(Records drawn from a dataset)
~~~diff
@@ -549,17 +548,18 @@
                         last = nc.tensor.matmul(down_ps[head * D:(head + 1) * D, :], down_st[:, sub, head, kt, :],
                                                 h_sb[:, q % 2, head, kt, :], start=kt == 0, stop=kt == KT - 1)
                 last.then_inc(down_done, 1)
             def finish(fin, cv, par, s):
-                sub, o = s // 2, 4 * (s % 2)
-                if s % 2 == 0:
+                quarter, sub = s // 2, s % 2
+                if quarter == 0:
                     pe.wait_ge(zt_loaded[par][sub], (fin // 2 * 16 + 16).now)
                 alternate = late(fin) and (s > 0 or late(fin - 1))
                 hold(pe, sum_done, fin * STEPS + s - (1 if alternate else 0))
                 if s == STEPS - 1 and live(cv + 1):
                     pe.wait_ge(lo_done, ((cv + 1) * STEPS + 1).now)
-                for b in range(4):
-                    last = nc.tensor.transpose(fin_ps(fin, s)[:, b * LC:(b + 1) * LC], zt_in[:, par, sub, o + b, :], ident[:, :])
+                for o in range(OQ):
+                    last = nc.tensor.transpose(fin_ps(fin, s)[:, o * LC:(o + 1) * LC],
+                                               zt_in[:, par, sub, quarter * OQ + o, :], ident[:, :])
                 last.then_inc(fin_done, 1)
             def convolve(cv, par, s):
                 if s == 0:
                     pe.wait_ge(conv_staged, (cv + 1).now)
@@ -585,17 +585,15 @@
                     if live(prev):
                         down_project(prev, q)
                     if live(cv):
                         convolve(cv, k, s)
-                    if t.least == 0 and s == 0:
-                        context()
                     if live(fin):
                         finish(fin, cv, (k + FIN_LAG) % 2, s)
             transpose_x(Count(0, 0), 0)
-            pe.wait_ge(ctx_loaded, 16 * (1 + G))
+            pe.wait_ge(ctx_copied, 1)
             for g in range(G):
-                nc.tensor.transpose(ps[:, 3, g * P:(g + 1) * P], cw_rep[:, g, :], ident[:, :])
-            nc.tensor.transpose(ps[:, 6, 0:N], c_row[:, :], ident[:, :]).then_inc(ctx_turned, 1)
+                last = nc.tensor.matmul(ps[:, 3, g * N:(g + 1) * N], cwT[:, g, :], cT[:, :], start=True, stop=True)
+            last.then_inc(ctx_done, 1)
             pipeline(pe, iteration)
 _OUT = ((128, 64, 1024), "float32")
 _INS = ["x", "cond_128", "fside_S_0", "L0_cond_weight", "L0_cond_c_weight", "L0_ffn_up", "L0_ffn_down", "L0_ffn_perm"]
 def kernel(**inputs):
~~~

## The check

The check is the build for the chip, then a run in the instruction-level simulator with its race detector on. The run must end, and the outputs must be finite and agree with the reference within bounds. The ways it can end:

• **Required action**
What is wanted is every line above, written out exactly.

• **Exercise solution**
~~~diff
@@ -549,17 +548,18 @@
                         last = nc.tensor.matmul(down_ps[head * D:(head + 1) * D, :], down_st[:, sub, head, kt, :],
                                                 h_sb[:, q % 2, head, kt, :], start=kt == 0, stop=kt == KT - 1)
                 last.then_inc(down_done, 1)
             def finish(fin, cv, par, s):
-                sub, o = s // 2, 4 * (s % 2)
-                if s % 2 == 0:
+                quarter, sub = s // 2, s % 2
+                if quarter == 0:
                     pe.wait_ge(zt_loaded[par][sub], (fin // 2 * 16 + 16).now)
                 alternate = late(fin) and (s > 0 or late(fin - 1))
                 hold(pe, sum_done, fin * STEPS + s - (1 if alternate else 0))
                 if s == STEPS - 1 and live(cv + 1):
                     pe.wait_ge(lo_done, ((cv + 1) * STEPS + 1).now)
-                for b in range(4):
-                    last = nc.tensor.transpose(fin_ps(fin, s)[:, b * LC:(b + 1) * LC], zt_in[:, par, sub, o + b, :], ident[:, :])
+                for o in range(OQ):
+                    last = nc.tensor.transpose(fin_ps(fin, s)[:, o * LC:(o + 1) * LC],
+                                               zt_in[:, par, sub, quarter * OQ + o, :], ident[:, :])
                 last.then_inc(fin_done, 1)
             def convolve(cv, par, s):
                 if s == 0:
                     pe.wait_ge(conv_staged, (cv + 1).now)
@@ -585,17 +585,15 @@
                     if live(prev):
                         down_project(prev, q)
                     if live(cv):
                         convolve(cv, k, s)
-                    if t.least == 0 and s == 0:
-                        context()
                     if live(fin):
                         finish(fin, cv, (k + FIN_LAG) % 2, s)
             transpose_x(Count(0, 0), 0)
-            pe.wait_ge(ctx_loaded, 16 * (1 + G))
+            pe.wait_ge(ctx_copied, 1)
             for g in range(G):
-                nc.tensor.transpose(ps[:, 3, g * P:(g + 1) * P], cw_rep[:, g, :], ident[:, :])
-            nc.tensor.transpose(ps[:, 6, 0:N], c_row[:, :], ident[:, :]).then_inc(ctx_turned, 1)
+                last = nc.tensor.matmul(ps[:, 3, g * N:(g + 1) * N], cwT[:, g, :], cT[:, :], start=True, stop=True)
+            last.then_inc(ctx_done, 1)
             pipeline(pe, iteration)
 _OUT = ((128, 64, 1024), "float32")
 _INS = ["x", "cond_128", "fside_S_0", "L0_cond_weight", "L0_cond_c_weight", "L0_ffn_up", "L0_ffn_down", "L0_ffn_perm"]
 def kernel(**inputs):
~~~

## The check

The check is the build for the chip, then a run in the instruction-level simulator with its race detector on. The run must end, and the outputs must be finite and agree with the reference within bounds. The ways it can end:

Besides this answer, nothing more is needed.